Mirai International AG
- Type: Privately held company
- Industry: Food technology
- Founded: October 21, 2019
- Founder: Christoph Mayr & Suman Das
- Headquarters: Wädenswil, Zurich, Switzerland
- Website: miraiint.com

= Mirai Foods =

Swiss food technology company

Mirai Foods, officially Mirai International AG, is a food technology company which produces cultivated meat from beef cells. It is headquartered in Wädenswil in the canton of Zurich in Switzerland, and was founded in 2019.

== History ==
The company was co-founded by Christoph Mayr (CEO) and Suman Das (Chief Scientific Officer) in 2019.

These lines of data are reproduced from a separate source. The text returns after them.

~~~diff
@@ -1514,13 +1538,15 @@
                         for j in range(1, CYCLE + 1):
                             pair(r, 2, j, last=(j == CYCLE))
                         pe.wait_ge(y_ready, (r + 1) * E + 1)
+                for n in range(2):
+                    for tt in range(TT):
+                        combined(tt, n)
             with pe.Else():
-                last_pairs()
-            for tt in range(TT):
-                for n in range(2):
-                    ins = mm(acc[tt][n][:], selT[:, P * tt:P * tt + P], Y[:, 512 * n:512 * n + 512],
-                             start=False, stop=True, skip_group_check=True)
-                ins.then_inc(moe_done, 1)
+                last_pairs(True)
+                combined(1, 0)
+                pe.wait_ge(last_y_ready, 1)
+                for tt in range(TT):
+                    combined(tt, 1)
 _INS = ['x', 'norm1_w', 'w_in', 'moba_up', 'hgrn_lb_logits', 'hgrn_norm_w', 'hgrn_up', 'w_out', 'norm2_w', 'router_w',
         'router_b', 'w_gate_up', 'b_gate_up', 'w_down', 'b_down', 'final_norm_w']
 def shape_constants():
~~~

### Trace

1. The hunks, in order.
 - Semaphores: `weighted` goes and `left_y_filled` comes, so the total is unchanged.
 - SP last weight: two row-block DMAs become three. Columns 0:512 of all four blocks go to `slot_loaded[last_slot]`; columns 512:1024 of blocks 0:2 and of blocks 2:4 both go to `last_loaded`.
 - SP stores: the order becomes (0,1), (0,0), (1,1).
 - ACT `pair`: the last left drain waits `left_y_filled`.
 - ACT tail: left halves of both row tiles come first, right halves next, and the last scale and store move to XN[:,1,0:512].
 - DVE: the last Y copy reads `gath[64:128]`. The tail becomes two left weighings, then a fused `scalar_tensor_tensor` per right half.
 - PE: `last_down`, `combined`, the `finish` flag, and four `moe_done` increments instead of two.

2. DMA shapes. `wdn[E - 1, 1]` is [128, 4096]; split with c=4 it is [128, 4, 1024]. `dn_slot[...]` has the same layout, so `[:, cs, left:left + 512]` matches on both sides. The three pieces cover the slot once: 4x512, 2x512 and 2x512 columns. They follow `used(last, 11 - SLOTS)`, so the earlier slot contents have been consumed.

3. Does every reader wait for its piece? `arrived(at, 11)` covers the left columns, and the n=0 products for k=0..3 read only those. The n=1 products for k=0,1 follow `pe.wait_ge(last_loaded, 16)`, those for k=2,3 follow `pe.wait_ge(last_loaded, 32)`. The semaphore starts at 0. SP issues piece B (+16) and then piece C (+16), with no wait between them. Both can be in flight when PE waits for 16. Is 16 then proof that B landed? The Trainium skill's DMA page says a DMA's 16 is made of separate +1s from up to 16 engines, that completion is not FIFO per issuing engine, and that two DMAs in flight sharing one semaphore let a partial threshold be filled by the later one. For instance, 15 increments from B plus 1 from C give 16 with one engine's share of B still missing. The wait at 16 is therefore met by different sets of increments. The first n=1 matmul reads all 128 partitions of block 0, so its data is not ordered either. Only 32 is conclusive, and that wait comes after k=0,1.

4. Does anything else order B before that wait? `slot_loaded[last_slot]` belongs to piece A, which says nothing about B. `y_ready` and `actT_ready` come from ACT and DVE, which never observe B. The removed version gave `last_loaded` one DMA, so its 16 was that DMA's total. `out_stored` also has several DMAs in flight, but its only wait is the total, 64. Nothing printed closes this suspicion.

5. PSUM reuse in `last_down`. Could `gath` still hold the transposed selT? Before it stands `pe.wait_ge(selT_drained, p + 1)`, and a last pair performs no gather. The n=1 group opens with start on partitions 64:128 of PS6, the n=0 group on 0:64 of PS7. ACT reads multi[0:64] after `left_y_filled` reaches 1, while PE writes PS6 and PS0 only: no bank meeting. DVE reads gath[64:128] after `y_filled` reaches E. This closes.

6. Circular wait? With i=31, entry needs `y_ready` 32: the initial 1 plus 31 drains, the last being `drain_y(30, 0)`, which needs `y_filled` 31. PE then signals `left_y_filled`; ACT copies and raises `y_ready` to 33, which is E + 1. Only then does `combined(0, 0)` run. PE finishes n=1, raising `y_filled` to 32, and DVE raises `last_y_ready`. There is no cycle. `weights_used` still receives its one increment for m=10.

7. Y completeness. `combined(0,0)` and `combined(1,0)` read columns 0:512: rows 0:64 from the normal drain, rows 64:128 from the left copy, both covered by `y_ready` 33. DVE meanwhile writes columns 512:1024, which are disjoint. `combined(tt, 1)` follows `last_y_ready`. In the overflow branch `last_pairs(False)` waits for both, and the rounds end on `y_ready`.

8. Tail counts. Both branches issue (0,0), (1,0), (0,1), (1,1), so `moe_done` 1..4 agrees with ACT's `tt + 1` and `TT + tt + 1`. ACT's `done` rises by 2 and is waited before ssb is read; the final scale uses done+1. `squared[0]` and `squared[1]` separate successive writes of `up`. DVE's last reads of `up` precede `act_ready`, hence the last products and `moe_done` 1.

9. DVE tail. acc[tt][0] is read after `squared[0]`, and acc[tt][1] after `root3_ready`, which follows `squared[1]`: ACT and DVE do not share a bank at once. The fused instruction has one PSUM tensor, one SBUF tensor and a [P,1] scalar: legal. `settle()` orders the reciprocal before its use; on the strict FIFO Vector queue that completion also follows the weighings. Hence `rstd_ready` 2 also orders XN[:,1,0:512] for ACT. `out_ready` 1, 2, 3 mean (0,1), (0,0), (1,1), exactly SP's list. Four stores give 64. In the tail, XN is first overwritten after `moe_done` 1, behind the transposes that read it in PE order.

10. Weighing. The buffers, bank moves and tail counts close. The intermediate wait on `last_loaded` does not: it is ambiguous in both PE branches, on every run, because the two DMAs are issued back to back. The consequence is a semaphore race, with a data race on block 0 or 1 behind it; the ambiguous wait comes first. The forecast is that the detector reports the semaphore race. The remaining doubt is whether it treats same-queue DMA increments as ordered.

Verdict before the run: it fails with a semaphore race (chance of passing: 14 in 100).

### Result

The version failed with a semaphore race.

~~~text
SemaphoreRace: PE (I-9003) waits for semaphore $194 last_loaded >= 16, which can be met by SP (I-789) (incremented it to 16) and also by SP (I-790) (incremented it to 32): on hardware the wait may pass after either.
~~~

In March 2022 Mirai Foods announced that it had raised CHF 4.5 million seed funding. Major investors included German Family Office FRIBA Investment, Swiss Advanced Nutrition & Biotech VC Skyviews Life Science, Zürich based serial entrepreneur and tech investor Ulf Claesson, food company Paulig through its venture arm PINC, and technology investor Team Europe.

In August 2022, the company announced that they partnered with Shiok Meats and Gaia Foods to accelerate their production in Singapore and also the regulatory approval.

In November 2022 Mirai Foods announced that it would collaborate with German alternative proteins company Rügenwalder Mühle to produce a hybrid meat product, consisting of plant based proteins and cultivated fat. In the statement, they shared that the earliest go-to-market date for the joint product will be in 2025.